At Graffiti, An Eclectic Blend Of Styles

Graffiti Restaurant_1Timothy J. Stenovec Graffiti, 224 East 10th Street.

New York will never die so long as gifted, passionate people from all over the world feel that it is here, and nowhere else, that they must make their mark. These brave souls don’t recoil from the city’s impossible demands; they turn those limitations into virtues.

Jehangir Mehta, the chef-owner of Graffiti, a shoebox-sized restaurant at 224 East 10th Street, came to New York from Mumbai to learn how to cook. He opened Graffiti in 2007 after working as a pastry chef at some of the city’s more grandiose establishments, including Jean-Georges, and after creating the Candy Camp, where he taught children how to make pastry. A gentle soul whose convictions were culinary rather than mercenary, Jehangir wanted a place that felt true to him. He found an abandoned handbag store with holes in the floor and the ceiling, a space where he could start from zero. The rent was $3,000, which meant that he could hire a sous-chef and break even with 15 customers a night. He had lines out the door the first week. He hired two more people. And he continued to do exactly what he thought was right.

Jehangir is a Parsee — a Persian Indian — and he describes Graffiti’s cuisine as “Persian and Indian spices with French and American technique.” I’ve never actually seen the menu; I don’t know whether anyone else has either. Jehangir produces and serves a degustation. His method is to build layers of texture and flavor, and he has trained the staff to explicate each dish accordingly. Thus Jehangir-style pork buns, perhaps my favorite of the whole oeuvre: “The pork has been braised” — for four to five hours, by the way — “in star anise and cinnamon; on top you have puffed rice, puffed corn and peanuts for crunch; and it’s sitting in bao, a Chinese bread, with apricot chutney” — a Persian specialty — “in the middle.”

All the patter about earthiness and crunchiness and coolness might feel precious in a more pompous setting; but Graffiti has the hectic gaiety of an impromptu salon. Jehangir wanted the effect of a living room, though he effect he got may be closer to a crowded curio shop. Glass-bead chandeliers hang from the ceiling; auspicious deities line the brick walls, with Ganesh and Lakshmi on one side, and a great seated Buddha on the other. The four tables seat a maximum of 24 diners without stacking people vertically, and guests are thrown together to fill up the space. The other night, my party of four sat with Rafael, a 23-year-old Colombian who works as a line cook at the terribly soigne restaurant Blue Hill; he sniffed and nibbled, and he and Jehangir engaged in high-level chef colloquy.

Graffiti Restaurant_2Timothy J. Stenovec The restaurant only seats 24 – without stacking diners vertically.

What is most wondrous about Graffiti is the relationship between the product and the means of production. For $3,000 a month you get a curio shop out front, and in the back not a kitchen but a galley. I came back a few days later, and Jehangir showed me around: two electric burners, an electric stove too small to roast a good-sized chicken, two rice-cookers for steaming, two pans — two pans! — three steel bowls, some small plastic tubs, two fridges under the counter and a dishwasher. That’s it. “Most chefs cook according to the season,” Jehangir said. “I cook according to the equipment. If I’m making an oven dish, I can’t replace it with something steamed, because the steamers are in use.” And yet with restraints any serious home cook would find intolerable, Jehangir produces his pork buns and his pizza with hummus and zucchini and his watermelon-feta salad and his hazelnut-chocolate cupcake with chocolate chip-chicory ice cream — three different forms of chocolate, if you’re counting.

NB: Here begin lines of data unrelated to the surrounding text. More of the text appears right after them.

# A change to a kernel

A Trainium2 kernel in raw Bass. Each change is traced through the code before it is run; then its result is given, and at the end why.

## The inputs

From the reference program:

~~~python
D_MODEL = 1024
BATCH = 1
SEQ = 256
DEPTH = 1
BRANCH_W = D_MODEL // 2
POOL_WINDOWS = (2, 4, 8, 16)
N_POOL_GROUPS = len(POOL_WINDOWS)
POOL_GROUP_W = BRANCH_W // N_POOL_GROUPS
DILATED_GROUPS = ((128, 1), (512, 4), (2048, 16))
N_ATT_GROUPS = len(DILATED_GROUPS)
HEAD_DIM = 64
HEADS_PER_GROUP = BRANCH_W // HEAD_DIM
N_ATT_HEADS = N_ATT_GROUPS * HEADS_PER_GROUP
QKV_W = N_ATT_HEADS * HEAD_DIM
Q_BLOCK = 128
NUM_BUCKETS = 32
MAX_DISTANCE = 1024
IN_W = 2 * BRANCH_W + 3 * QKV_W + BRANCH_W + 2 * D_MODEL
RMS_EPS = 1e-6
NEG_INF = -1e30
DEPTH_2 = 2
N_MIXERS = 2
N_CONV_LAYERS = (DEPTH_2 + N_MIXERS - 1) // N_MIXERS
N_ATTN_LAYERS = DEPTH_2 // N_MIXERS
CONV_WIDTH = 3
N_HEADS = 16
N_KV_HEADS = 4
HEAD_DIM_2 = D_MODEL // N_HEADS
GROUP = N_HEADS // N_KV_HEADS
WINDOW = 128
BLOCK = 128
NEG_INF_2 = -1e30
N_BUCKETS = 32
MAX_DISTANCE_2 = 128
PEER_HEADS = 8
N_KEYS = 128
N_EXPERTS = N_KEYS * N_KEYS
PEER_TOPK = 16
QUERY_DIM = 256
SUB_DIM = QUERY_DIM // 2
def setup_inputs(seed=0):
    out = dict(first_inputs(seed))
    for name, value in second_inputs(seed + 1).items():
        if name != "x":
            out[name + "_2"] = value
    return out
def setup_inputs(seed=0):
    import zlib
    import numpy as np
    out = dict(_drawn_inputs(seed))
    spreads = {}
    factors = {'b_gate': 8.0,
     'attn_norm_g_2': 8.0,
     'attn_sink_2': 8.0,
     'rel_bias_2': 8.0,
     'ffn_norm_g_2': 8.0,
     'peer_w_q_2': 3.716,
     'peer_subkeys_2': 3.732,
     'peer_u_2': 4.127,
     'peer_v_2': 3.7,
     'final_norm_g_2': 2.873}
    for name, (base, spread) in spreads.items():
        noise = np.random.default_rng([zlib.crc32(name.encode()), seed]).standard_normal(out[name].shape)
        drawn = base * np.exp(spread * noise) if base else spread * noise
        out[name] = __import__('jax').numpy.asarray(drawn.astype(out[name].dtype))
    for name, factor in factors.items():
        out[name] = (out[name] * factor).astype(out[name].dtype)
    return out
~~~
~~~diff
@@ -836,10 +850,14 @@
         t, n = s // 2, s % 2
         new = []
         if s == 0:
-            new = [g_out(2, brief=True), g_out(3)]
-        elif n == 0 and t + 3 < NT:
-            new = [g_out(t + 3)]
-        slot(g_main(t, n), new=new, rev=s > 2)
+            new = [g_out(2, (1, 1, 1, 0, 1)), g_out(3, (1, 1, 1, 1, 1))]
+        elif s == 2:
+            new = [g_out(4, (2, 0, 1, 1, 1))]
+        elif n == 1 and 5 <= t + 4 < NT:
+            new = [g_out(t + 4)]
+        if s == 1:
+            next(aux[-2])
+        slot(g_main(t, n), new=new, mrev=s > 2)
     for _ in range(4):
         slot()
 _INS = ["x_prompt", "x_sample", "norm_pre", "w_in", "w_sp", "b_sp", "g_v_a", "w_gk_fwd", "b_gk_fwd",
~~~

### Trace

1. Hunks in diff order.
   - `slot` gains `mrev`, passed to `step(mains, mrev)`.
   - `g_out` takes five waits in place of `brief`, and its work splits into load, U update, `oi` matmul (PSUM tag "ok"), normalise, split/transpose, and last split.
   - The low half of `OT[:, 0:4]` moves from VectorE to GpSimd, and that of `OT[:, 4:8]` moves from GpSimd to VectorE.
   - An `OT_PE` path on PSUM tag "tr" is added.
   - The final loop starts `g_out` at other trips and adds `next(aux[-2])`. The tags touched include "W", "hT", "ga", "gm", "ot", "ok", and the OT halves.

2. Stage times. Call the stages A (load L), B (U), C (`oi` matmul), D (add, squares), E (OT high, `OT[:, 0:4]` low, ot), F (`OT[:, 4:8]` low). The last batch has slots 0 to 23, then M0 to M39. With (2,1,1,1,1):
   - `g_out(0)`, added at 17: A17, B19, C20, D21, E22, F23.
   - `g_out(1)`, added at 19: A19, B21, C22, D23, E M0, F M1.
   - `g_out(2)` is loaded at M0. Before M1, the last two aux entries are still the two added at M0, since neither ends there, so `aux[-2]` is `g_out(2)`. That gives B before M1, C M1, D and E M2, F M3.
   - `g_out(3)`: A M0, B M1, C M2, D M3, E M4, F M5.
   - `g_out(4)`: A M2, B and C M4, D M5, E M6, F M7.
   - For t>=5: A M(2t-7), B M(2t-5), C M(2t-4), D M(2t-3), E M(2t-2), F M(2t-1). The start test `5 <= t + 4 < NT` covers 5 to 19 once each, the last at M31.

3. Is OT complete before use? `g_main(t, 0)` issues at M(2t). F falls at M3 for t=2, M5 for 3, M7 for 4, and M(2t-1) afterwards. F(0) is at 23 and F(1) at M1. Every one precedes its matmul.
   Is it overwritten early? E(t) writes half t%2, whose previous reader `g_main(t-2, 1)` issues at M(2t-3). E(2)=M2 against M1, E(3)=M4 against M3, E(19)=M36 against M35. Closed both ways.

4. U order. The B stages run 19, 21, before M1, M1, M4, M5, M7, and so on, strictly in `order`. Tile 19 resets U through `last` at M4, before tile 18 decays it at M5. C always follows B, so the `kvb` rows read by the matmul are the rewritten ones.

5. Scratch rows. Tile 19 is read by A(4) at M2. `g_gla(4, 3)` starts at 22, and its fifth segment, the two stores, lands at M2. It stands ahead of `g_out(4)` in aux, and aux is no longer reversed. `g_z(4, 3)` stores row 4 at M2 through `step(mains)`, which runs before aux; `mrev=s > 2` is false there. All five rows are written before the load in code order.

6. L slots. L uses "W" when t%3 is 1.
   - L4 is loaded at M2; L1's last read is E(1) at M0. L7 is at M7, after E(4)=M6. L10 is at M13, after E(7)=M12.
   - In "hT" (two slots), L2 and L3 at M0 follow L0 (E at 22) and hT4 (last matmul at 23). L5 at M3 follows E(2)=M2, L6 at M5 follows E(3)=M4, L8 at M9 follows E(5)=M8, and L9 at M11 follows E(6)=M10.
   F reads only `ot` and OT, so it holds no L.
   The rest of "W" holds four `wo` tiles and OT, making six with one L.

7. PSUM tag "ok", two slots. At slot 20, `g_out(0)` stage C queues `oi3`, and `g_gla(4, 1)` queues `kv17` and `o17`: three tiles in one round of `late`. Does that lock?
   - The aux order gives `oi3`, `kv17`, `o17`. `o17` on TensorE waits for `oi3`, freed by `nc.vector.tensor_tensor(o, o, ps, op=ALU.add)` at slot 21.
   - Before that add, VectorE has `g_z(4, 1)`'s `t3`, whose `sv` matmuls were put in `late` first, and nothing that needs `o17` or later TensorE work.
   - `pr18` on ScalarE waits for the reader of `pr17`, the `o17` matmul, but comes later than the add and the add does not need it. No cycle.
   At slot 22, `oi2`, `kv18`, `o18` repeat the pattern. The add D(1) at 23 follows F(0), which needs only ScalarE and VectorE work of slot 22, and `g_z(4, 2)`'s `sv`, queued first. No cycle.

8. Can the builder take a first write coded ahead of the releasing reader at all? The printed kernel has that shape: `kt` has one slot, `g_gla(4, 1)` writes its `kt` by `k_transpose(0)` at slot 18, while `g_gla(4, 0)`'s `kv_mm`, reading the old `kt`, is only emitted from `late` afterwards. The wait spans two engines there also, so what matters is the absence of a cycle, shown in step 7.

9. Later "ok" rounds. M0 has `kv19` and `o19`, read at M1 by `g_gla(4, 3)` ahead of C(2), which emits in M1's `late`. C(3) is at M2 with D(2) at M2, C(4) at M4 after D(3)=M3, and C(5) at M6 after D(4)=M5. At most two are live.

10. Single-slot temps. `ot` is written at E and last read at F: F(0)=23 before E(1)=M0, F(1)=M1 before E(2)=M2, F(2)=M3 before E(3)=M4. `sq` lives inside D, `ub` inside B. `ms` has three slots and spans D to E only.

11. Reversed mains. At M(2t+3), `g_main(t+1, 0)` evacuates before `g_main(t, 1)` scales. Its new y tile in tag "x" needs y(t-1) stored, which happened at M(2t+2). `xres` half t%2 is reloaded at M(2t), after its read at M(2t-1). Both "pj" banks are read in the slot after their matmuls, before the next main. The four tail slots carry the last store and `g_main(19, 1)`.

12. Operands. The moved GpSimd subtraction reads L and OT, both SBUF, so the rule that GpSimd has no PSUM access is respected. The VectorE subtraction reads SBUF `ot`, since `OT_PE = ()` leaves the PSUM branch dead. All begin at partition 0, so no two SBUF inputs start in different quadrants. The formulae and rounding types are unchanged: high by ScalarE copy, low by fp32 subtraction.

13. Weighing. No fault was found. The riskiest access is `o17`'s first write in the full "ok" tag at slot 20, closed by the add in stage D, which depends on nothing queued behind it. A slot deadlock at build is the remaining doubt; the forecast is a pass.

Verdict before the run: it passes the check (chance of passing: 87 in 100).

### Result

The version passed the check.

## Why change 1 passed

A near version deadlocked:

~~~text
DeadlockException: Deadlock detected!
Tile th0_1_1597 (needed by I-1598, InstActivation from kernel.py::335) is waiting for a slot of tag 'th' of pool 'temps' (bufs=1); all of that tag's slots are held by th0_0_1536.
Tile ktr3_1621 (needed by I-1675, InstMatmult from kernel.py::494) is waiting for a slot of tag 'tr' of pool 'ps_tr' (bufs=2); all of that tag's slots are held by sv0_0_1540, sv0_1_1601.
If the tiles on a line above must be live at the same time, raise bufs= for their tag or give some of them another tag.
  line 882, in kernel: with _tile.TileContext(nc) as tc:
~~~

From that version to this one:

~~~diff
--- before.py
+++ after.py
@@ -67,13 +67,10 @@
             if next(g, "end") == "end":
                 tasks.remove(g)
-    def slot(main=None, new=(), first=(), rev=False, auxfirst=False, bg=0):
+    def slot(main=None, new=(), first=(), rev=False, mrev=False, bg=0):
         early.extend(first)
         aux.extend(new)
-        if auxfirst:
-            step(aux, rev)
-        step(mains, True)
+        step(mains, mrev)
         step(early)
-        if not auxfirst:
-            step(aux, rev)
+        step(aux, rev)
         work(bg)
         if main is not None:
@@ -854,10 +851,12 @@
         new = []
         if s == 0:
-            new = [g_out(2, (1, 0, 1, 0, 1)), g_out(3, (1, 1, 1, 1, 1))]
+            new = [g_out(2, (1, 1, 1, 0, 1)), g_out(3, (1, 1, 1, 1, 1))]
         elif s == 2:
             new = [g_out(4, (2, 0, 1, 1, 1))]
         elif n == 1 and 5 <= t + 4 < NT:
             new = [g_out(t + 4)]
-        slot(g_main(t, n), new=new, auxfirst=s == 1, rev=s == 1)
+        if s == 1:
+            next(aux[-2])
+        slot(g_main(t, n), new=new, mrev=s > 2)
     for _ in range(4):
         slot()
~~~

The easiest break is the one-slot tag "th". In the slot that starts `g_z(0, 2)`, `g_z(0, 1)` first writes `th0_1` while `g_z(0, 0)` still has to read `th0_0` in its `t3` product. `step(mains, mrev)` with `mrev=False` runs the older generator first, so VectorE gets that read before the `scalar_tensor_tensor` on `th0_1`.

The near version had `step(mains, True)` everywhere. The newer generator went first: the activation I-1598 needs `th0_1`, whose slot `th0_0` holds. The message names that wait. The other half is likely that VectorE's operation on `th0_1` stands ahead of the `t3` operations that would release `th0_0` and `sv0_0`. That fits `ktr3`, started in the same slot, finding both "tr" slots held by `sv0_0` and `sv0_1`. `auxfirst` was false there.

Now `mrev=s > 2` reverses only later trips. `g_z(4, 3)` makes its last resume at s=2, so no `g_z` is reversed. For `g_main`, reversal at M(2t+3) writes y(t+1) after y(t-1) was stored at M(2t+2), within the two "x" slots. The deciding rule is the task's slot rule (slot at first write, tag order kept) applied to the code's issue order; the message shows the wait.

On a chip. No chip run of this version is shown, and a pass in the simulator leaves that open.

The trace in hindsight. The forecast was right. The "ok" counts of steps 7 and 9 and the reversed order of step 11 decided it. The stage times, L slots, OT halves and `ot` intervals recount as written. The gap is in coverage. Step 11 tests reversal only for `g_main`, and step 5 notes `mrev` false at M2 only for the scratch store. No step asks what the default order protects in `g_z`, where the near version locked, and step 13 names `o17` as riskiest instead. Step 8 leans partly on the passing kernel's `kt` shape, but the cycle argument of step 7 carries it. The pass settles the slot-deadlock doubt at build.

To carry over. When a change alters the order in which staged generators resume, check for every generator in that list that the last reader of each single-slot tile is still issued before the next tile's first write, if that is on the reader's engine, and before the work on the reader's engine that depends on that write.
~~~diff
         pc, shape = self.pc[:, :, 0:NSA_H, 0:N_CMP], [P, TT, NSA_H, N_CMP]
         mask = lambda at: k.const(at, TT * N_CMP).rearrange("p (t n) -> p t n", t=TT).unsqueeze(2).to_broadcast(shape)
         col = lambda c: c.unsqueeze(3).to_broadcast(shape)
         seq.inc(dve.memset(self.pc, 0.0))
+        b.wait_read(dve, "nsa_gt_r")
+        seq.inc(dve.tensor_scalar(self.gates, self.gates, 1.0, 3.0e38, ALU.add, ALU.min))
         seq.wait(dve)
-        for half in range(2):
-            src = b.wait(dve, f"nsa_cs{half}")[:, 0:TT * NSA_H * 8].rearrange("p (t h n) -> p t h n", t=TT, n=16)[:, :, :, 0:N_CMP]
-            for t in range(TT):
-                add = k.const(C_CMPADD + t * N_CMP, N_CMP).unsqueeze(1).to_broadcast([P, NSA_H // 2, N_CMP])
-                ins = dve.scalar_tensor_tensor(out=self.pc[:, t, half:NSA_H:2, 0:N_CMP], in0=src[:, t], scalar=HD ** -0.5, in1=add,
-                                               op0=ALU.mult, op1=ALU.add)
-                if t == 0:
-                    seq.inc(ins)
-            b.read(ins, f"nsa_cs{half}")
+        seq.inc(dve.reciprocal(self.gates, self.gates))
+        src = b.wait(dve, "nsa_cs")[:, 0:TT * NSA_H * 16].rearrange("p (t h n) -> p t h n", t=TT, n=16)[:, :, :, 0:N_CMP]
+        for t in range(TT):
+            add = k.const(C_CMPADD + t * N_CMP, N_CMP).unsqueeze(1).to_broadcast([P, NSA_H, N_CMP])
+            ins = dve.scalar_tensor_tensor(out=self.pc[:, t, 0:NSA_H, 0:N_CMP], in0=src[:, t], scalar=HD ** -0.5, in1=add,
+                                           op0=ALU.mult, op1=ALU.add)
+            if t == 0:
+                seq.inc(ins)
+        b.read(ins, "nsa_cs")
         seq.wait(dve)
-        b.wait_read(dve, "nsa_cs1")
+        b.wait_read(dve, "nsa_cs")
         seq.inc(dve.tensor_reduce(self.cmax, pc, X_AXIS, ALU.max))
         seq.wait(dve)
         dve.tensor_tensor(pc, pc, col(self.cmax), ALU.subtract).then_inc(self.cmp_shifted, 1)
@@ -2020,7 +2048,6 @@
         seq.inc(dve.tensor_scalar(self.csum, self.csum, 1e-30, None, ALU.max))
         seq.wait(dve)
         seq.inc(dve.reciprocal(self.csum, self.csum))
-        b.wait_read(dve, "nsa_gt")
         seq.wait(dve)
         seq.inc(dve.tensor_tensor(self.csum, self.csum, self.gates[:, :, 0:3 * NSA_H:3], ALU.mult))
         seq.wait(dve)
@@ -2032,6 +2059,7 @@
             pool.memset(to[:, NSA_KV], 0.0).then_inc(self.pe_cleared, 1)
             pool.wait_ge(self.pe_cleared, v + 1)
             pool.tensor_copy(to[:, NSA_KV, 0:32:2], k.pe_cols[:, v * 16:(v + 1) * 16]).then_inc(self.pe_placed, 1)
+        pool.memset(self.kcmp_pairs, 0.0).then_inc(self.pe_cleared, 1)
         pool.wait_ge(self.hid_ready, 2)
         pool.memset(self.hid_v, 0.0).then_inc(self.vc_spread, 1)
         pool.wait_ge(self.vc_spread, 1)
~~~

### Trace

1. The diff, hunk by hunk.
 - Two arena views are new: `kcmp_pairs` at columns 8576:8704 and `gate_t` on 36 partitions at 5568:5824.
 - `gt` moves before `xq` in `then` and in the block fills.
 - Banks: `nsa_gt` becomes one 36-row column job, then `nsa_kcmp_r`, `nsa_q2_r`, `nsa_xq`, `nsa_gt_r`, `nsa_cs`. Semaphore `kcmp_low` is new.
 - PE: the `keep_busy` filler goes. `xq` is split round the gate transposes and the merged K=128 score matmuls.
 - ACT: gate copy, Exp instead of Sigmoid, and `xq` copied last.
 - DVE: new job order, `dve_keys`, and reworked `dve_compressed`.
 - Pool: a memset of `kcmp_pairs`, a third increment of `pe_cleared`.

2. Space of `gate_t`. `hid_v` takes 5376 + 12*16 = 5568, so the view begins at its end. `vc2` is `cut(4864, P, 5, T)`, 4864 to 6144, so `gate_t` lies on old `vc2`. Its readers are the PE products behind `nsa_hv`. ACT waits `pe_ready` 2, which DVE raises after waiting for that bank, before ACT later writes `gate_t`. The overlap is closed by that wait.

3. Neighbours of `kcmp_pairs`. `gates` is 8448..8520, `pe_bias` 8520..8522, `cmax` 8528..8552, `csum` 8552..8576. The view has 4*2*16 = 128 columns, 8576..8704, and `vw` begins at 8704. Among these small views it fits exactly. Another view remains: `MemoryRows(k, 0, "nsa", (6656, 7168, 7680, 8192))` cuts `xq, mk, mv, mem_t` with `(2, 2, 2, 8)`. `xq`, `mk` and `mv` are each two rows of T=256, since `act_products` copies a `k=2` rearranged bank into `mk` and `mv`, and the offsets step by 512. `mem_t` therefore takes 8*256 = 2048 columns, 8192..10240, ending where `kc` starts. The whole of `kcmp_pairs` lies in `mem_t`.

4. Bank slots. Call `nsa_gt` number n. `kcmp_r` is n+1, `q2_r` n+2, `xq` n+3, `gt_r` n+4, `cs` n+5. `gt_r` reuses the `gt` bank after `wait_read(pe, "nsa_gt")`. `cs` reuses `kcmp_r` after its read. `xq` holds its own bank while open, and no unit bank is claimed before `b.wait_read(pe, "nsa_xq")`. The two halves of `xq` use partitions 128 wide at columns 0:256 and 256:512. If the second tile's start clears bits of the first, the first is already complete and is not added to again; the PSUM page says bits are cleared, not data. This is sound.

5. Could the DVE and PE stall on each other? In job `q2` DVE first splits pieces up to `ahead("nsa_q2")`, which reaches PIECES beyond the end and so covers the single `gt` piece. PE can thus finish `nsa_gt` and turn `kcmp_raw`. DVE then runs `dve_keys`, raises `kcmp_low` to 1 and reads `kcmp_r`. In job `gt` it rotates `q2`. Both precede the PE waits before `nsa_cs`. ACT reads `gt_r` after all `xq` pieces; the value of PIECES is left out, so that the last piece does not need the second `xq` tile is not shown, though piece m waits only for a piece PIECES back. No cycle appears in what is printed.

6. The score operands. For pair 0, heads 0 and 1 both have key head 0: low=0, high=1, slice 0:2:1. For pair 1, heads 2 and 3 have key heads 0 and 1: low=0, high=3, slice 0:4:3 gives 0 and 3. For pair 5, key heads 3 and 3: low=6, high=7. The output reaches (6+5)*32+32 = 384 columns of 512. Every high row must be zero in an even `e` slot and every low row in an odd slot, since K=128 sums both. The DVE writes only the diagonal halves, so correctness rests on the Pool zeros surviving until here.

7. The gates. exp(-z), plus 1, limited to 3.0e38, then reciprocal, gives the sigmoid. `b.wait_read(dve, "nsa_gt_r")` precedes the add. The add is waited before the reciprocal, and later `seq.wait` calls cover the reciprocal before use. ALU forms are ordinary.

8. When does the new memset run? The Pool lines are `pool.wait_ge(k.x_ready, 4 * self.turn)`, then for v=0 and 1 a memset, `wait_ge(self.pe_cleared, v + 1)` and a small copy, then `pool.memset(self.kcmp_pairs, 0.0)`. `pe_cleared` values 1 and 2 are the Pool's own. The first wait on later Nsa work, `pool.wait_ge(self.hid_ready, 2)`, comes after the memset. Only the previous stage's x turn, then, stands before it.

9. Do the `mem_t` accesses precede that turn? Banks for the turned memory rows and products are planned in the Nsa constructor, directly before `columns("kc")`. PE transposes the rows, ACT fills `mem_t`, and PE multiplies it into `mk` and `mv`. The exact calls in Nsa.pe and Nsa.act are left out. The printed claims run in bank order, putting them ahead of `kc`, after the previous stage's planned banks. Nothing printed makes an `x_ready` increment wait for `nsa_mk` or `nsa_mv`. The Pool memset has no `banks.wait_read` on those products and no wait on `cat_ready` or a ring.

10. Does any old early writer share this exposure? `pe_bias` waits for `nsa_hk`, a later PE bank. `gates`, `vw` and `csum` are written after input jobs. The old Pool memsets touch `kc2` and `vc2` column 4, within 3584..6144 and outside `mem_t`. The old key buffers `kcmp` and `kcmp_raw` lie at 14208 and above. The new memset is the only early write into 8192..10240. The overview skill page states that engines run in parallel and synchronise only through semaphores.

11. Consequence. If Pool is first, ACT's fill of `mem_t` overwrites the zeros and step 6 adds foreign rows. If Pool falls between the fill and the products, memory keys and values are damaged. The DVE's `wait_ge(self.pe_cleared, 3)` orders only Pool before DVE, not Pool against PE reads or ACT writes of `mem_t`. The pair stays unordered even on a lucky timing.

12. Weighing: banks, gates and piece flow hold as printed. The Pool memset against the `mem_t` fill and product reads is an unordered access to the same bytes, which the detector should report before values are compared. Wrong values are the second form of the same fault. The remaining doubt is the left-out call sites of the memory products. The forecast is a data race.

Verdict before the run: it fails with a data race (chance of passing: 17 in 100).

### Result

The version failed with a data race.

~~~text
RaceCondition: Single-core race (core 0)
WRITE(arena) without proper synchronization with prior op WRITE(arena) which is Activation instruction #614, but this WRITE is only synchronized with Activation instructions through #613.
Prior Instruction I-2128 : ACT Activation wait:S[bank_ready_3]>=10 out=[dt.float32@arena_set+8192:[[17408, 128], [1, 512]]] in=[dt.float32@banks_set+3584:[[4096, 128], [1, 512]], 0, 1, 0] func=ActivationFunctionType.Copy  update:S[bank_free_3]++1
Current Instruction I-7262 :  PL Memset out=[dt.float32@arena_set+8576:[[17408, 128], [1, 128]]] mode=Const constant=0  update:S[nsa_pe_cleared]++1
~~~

Jehangir has immense brown eyes set in an austere oval face; he has an air about him of pious illumination. He has that lovely Indian accent, high and piping. And now he is famous. Jehangir has been celebrated by Martha Stewart, and was runner up in the second season of “Next Iron Chef.” He has just opened up Mehtaphor, a new place in Tribeca which has enough room for diners and cooks. But success has not spoiled him — he’s seen quite enough of that elsewhere — and something genuinely moral still informs the transaction between chef and diner at Graffiti. Jehangir has not raised the prices since he opened. He still charges $25 for every bottle of wine, as he always has. “I could have six other restaurants,” he said in the quiet dining room — Graffiti does not open for lunch —“but I doubt I will ever care about any of them as much — because of the simplicity and the love that this gives.” The feeling is mutual.

Graffiti, 224 East 10th Street, 212-677-0695.